About this task:
Print the whole listing, keeping every line exactly as given.

#####

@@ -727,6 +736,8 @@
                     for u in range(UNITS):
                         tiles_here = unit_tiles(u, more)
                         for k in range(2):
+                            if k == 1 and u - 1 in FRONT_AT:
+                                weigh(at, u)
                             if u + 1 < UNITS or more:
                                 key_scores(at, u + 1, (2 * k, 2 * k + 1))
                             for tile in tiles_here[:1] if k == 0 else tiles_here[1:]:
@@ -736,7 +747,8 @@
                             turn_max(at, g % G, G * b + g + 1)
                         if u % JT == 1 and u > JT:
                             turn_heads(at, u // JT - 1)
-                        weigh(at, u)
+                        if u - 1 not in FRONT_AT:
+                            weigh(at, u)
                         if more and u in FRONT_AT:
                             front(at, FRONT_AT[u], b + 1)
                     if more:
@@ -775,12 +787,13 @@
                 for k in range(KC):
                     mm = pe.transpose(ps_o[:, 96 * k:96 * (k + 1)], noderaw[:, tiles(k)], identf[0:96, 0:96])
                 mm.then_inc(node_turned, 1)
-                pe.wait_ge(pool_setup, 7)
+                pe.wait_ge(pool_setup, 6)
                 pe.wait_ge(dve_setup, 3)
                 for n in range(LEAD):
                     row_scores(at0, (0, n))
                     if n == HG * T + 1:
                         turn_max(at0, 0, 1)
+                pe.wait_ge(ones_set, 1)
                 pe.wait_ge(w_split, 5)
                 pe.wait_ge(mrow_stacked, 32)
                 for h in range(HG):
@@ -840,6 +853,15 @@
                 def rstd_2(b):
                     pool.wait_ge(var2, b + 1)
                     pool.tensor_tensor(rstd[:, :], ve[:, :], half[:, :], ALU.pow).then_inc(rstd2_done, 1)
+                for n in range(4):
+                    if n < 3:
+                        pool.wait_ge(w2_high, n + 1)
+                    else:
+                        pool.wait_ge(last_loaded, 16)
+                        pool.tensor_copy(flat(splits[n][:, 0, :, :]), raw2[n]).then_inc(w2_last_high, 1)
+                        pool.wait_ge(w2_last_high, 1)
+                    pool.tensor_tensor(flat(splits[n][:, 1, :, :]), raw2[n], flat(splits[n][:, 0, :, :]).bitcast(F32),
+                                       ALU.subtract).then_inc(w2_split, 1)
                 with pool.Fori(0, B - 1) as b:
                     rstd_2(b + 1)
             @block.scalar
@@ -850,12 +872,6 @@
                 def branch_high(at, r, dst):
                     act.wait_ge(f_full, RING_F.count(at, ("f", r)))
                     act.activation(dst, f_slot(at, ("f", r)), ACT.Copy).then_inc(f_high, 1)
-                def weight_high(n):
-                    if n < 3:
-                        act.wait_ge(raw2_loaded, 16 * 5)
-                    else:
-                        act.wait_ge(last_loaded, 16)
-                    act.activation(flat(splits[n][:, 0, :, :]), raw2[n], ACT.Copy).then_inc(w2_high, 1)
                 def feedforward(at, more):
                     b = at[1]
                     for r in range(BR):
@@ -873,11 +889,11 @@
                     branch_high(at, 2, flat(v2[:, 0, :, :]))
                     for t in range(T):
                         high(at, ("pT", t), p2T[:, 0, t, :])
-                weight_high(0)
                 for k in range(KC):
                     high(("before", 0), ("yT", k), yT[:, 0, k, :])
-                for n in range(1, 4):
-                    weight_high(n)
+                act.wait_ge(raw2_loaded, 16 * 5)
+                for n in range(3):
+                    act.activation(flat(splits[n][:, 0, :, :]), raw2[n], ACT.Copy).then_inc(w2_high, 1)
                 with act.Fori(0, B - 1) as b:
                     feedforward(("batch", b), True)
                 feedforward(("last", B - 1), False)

#####

Task answer:
@@ -727,6 +736,8 @@
                     for u in range(UNITS):
                         tiles_here = unit_tiles(u, more)
                         for k in range(2):
+                            if k == 1 and u - 1 in FRONT_AT:
+                                weigh(at, u)
                             if u + 1 < UNITS or more:
                                 key_scores(at, u + 1, (2 * k, 2 * k + 1))
                             for tile in tiles_here[:1] if k == 0 else tiles_here[1:]:
@@ -736,7 +747,8 @@
                             turn_max(at, g % G, G * b + g + 1)
                         if u % JT == 1 and u > JT:
                             turn_heads(at, u // JT - 1)
-                        weigh(at, u)
+                        if u - 1 not in FRONT_AT:
+                            weigh(at, u)
                         if more and u in FRONT_AT:
                             front(at, FRONT_AT[u], b + 1)
                     if more:
@@ -775,12 +787,13 @@
                 for k in range(KC):
                     mm = pe.transpose(ps_o[:, 96 * k:96 * (k + 1)], noderaw[:, tiles(k)], identf[0:96, 0:96])
                 mm.then_inc(node_turned, 1)
-                pe.wait_ge(pool_setup, 7)
+                pe.wait_ge(pool_setup, 6)
                 pe.wait_ge(dve_setup, 3)
                 for n in range(LEAD):
                     row_scores(at0, (0, n))
                     if n == HG * T + 1:
                         turn_max(at0, 0, 1)
+                pe.wait_ge(ones_set, 1)
                 pe.wait_ge(w_split, 5)
                 pe.wait_ge(mrow_stacked, 32)
                 for h in range(HG):
@@ -840,6 +853,15 @@
                 def rstd_2(b):
                     pool.wait_ge(var2, b + 1)
                     pool.tensor_tensor(rstd[:, :], ve[:, :], half[:, :], ALU.pow).then_inc(rstd2_done, 1)
+                for n in range(4):
+                    if n < 3:
+                        pool.wait_ge(w2_high, n + 1)
+                    else:
+                        pool.wait_ge(last_loaded, 16)
+                        pool.tensor_copy(flat(splits[n][:, 0, :, :]), raw2[n]).then_inc(w2_last_high, 1)
+                        pool.wait_ge(w2_last_high, 1)
+                    pool.tensor_tensor(flat(splits[n][:, 1, :, :]), raw2[n], flat(splits[n][:, 0, :, :]).bitcast(F32),
+                                       ALU.subtract).then_inc(w2_split, 1)
                 with pool.Fori(0, B - 1) as b:
                     rstd_2(b + 1)
             @block.scalar
@@ -850,12 +872,6 @@
                 def branch_high(at, r, dst):
                     act.wait_ge(f_full, RING_F.count(at, ("f", r)))
                     act.activation(dst, f_slot(at, ("f", r)), ACT.Copy).then_inc(f_high, 1)
-                def weight_high(n):
-                    if n < 3:
-                        act.wait_ge(raw2_loaded, 16 * 5)
-                    else:
-                        act.wait_ge(last_loaded, 16)
-                    act.activation(flat(splits[n][:, 0, :, :]), raw2[n], ACT.Copy).then_inc(w2_high, 1)
                 def feedforward(at, more):
                     b = at[1]
                     for r in range(BR):
@@ -873,11 +889,11 @@
                     branch_high(at, 2, flat(v2[:, 0, :, :]))
                     for t in range(T):
                         high(at, ("pT", t), p2T[:, 0, t, :])
-                weight_high(0)
                 for k in range(KC):
                     high(("before", 0), ("yT", k), yT[:, 0, k, :])
-                for n in range(1, 4):
-                    weight_high(n)
+                act.wait_ge(raw2_loaded, 16 * 5)
+                for n in range(3):
+                    act.activation(flat(splits[n][:, 0, :, :]), raw2[n], ACT.Copy).then_inc(w2_high, 1)
                 with act.Fori(0, B - 1) as b:
                     feedforward(("batch", b), True)
                 feedforward(("last", B - 1), False)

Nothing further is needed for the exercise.